• [TASK TO CARRY OUT]: What appears from the first line of the records below through the line containing "return jax.ops.segment_sum(src, seg, n)" must be reproduced verbatim.

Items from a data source
-=-=-
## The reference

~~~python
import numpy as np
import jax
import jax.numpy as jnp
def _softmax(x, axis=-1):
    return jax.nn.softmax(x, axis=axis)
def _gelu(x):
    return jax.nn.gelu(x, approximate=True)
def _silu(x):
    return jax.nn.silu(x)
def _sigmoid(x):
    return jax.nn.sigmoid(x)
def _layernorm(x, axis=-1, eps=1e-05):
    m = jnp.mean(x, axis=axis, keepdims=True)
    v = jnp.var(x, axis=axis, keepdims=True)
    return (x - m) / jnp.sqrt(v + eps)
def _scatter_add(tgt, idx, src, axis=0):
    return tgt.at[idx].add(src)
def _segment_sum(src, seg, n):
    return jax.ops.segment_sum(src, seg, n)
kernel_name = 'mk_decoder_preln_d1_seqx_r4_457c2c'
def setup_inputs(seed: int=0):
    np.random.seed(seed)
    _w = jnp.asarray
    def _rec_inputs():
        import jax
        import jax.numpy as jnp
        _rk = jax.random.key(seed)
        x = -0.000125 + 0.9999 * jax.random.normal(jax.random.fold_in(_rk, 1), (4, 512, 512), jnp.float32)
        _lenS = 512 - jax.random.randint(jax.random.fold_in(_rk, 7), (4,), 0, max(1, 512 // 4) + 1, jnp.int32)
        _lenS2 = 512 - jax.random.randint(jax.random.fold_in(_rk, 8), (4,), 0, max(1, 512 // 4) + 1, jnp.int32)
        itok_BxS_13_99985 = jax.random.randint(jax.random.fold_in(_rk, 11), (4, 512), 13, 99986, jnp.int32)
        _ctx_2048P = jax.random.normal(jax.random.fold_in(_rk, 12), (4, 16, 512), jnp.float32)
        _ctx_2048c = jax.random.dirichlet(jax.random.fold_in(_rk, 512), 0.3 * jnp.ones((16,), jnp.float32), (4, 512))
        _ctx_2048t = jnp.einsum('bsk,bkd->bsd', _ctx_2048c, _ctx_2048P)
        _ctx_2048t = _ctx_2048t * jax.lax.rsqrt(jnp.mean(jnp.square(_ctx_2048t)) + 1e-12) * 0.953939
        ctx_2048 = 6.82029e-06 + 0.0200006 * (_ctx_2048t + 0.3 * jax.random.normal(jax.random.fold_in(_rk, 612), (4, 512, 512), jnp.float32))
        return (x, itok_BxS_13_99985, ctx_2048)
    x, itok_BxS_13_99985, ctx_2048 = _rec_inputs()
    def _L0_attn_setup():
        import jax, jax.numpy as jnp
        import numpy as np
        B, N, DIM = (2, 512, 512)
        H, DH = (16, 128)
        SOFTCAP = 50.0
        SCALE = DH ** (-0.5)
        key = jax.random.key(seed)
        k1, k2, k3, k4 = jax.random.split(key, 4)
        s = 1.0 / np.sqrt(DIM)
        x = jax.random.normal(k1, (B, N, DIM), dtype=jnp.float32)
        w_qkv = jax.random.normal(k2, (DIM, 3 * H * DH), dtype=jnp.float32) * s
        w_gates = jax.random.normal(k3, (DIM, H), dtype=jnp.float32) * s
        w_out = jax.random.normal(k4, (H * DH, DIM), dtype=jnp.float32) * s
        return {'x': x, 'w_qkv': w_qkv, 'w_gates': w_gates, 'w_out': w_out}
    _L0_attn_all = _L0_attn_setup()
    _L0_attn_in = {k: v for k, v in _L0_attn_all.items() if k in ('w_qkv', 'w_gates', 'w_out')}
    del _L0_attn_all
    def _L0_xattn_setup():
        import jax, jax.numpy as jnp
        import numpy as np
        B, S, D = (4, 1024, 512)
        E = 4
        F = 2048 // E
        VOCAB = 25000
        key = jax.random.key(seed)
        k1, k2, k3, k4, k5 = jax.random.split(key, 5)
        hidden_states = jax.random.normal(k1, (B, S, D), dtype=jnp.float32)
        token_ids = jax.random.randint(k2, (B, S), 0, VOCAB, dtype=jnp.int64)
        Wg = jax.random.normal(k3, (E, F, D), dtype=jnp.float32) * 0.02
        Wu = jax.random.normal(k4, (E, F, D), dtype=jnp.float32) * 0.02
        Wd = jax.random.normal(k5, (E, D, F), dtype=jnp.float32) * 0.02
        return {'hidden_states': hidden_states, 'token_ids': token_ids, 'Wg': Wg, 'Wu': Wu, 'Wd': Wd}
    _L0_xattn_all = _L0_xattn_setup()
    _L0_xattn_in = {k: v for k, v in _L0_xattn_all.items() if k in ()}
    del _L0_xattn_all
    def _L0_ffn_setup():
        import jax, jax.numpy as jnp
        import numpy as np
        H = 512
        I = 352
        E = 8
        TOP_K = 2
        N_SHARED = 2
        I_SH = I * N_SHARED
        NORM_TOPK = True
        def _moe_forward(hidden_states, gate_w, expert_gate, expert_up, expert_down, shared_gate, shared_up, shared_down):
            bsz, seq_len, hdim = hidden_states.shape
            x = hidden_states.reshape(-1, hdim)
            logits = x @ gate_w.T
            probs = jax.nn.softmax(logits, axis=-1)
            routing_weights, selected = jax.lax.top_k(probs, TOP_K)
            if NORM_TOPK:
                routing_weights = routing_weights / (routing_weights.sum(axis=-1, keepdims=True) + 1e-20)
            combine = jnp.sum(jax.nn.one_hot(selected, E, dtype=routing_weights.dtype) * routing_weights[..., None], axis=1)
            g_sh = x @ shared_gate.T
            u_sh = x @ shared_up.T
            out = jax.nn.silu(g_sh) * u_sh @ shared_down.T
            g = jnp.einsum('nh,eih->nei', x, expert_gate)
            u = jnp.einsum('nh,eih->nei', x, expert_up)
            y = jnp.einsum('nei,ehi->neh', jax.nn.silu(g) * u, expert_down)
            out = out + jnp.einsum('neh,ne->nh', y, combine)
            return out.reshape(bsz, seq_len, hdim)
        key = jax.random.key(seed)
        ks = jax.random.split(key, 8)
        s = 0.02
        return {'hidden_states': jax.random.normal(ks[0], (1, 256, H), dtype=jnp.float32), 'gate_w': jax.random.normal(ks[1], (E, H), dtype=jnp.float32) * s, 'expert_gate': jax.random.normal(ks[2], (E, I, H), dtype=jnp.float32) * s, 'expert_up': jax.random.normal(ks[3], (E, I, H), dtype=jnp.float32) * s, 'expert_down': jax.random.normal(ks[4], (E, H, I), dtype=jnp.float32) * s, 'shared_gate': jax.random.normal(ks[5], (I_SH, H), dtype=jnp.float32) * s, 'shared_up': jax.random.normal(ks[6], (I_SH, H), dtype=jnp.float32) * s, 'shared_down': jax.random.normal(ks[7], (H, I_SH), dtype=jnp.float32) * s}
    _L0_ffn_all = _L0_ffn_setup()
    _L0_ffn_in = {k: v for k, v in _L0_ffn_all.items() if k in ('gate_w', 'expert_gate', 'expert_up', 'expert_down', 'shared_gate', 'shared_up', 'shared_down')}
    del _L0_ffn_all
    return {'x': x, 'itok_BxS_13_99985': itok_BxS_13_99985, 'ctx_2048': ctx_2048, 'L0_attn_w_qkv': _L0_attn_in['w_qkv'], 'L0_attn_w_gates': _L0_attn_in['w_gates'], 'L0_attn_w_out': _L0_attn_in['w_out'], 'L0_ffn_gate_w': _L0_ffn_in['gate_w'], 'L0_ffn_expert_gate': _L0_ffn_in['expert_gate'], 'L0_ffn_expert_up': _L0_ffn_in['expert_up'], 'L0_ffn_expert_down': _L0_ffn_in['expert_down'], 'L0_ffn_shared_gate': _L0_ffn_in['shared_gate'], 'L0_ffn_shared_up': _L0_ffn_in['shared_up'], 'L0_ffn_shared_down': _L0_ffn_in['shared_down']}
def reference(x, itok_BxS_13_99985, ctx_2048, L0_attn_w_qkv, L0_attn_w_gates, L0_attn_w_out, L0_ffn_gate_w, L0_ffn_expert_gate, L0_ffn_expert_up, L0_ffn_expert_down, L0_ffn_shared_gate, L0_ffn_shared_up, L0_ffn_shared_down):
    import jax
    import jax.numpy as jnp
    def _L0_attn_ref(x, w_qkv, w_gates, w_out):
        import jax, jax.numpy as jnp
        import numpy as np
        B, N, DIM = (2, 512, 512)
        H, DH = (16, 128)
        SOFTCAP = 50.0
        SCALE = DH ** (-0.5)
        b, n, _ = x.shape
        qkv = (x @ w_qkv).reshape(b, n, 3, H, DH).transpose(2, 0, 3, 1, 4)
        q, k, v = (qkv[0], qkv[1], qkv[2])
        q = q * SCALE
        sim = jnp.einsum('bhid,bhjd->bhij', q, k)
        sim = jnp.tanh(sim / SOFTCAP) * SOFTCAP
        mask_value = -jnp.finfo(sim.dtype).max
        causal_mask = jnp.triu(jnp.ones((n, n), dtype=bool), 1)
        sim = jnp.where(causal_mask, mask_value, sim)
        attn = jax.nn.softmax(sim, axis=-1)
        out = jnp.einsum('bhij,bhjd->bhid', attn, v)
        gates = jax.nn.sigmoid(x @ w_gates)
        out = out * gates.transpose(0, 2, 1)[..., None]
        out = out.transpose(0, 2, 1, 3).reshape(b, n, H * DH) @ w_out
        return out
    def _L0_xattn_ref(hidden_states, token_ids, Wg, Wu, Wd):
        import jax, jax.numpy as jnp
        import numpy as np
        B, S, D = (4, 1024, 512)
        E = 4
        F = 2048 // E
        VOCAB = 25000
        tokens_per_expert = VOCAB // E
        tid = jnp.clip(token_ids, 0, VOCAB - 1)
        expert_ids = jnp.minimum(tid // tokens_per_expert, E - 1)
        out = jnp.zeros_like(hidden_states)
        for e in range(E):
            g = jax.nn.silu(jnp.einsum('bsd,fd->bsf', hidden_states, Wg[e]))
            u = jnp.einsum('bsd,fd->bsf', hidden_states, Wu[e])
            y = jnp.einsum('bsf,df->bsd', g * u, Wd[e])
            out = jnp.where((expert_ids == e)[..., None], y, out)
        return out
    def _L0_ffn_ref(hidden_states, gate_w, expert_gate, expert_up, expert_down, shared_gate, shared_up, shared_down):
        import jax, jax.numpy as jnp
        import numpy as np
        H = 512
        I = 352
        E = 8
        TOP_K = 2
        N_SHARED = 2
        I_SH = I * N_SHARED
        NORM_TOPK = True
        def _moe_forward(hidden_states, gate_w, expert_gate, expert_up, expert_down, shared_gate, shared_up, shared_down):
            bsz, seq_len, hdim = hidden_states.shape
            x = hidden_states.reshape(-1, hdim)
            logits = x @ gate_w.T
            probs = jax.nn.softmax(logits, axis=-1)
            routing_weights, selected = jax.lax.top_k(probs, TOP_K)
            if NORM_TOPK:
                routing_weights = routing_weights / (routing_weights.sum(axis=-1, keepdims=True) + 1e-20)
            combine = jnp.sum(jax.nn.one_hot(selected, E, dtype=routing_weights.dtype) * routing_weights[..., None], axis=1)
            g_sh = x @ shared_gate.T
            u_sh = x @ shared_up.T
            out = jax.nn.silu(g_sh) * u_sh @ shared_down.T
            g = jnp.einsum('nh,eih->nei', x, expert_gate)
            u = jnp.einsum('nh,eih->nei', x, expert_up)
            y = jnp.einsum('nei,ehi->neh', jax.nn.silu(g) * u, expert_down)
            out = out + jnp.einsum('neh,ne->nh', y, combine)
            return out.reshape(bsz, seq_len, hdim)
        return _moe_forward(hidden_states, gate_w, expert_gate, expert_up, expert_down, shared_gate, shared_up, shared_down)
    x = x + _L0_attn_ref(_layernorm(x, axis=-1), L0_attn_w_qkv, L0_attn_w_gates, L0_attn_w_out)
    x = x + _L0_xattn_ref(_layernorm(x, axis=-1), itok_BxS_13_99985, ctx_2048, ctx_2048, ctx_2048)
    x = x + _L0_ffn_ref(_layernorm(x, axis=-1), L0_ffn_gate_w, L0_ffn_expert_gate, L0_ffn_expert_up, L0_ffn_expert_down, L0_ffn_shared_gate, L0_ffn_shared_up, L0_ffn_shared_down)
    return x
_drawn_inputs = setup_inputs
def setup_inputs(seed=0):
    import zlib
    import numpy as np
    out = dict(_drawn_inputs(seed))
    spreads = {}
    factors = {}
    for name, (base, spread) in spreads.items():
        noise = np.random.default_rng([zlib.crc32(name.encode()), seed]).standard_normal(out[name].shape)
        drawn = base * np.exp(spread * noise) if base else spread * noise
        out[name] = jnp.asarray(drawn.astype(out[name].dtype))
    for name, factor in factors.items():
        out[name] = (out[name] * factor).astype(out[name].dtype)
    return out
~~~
-=-=-
• [TASK RESULT]:
## The reference

~~~python
import numpy as np
import jax
import jax.numpy as jnp
def _softmax(x, axis=-1):
    return jax.nn.softmax(x, axis=axis)
def _gelu(x):
    return jax.nn.gelu(x, approximate=True)
def _silu(x):
    return jax.nn.silu(x)
def _sigmoid(x):
    return jax.nn.sigmoid(x)
def _layernorm(x, axis=-1, eps=1e-05):
    m = jnp.mean(x, axis=axis, keepdims=True)
    v = jnp.var(x, axis=axis, keepdims=True)
    return (x - m) / jnp.sqrt(v + eps)
def _scatter_add(tgt, idx, src, axis=0):
    return tgt.at[idx].add(src)
def _segment_sum(src, seg, n):
    return jax.ops.segment_sum(src, seg, n)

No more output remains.